In the summer of 2020, we searched for recipes to organize a large scale online event. It turned out others were searching, too. Unfortunately, we did not succeed. But this unfruitful search motivated us to find a way to create an Open Space online, and to write this article to share our learnings with you. That way, you can learn from our experience and create your own large scale online event with greater confidence. Here goes!

A new beginning

This could’ve been a story accompanied by photos of smiles, high fives, and happy feet barely touching the ground surrounded by walls full of posters and post-its. And it would’ve been, if not for a raging pandemic.

High fives with real hands touching real hands are not possible in late 2020. So this is a story of how a remote Unconference, spanning four days and dubbed an agile camp, came into being.

“This could’ve been a story accompanied by photos of smiles, high fives and happy feet [..] surrounded by walls full of posters and post-its.
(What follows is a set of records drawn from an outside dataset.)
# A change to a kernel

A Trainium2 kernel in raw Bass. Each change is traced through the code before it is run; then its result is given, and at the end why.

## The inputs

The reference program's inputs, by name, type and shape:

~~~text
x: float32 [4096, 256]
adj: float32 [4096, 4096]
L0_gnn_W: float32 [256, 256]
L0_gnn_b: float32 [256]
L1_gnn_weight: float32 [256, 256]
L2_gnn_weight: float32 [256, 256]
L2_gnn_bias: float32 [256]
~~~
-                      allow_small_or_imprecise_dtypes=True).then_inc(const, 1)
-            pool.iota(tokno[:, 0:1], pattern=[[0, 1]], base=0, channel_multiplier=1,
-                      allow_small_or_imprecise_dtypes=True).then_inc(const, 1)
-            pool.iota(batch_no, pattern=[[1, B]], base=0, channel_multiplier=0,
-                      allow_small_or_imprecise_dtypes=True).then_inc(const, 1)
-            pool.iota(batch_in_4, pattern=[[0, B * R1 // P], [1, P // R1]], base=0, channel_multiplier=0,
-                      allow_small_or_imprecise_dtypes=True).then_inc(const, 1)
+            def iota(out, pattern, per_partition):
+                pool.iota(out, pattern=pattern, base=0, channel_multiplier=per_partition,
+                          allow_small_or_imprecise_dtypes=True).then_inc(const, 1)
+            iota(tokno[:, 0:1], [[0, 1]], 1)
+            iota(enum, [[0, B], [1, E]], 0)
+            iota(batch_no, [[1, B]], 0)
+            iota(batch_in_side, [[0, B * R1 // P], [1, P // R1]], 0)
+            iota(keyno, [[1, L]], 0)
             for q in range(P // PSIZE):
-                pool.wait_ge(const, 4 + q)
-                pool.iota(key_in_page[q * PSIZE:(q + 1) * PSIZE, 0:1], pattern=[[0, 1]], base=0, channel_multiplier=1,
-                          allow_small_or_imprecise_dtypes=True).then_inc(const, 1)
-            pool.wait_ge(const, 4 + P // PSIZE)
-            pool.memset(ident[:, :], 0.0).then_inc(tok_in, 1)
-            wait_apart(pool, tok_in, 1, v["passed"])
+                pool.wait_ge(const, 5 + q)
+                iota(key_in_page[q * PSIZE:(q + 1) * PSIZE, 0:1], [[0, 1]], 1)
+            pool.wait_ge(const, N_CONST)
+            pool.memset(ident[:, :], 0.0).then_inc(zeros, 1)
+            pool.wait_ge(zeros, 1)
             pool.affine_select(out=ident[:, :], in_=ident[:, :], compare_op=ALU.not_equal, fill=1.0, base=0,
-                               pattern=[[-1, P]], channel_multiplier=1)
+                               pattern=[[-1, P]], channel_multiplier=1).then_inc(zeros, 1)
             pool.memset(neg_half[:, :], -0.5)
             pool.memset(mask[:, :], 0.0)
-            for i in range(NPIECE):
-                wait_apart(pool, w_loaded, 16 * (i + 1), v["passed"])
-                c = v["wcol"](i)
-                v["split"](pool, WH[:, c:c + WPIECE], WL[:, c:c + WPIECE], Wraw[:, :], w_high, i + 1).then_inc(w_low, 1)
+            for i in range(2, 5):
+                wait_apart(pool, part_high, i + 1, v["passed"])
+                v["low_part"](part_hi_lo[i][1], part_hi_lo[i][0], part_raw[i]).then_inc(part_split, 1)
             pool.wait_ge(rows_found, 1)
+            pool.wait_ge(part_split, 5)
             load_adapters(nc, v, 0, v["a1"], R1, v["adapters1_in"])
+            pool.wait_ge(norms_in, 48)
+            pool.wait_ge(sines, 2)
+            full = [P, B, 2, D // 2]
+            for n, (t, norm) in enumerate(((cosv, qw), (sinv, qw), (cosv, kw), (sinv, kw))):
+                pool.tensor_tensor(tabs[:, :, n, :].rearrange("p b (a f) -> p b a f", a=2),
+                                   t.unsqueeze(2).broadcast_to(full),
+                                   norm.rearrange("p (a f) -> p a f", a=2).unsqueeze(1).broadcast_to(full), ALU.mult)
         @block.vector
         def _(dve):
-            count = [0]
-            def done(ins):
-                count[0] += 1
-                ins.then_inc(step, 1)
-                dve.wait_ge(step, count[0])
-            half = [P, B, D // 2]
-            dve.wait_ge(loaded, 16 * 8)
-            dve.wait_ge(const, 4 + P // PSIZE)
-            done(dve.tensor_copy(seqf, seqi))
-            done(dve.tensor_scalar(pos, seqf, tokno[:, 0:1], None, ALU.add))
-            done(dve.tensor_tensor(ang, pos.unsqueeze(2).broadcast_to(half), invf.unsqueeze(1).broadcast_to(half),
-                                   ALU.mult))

But those photos were taken last year.”

This post is a story of bringing people together in a space conducive to open communication. On topics important to participants, namely topics which participants bring to the table themselves.

The event turned out to be both quite remarkable and slick. It was about seeing, listening, embracing, and being embraced. It was about reassurance, surprise, and epiphanies. It was about bravery on multiple levels. It was about a diverse organizing team making space for each other and excelling in facilitation and delivery.

Along with a story of an Unconference to cherish, we provide a checklist for you to organize a remote Unconference event that’s out of this world, with tips on how to maintain enthusiasm, advertise, gamify, use dry runs, and how to communicate.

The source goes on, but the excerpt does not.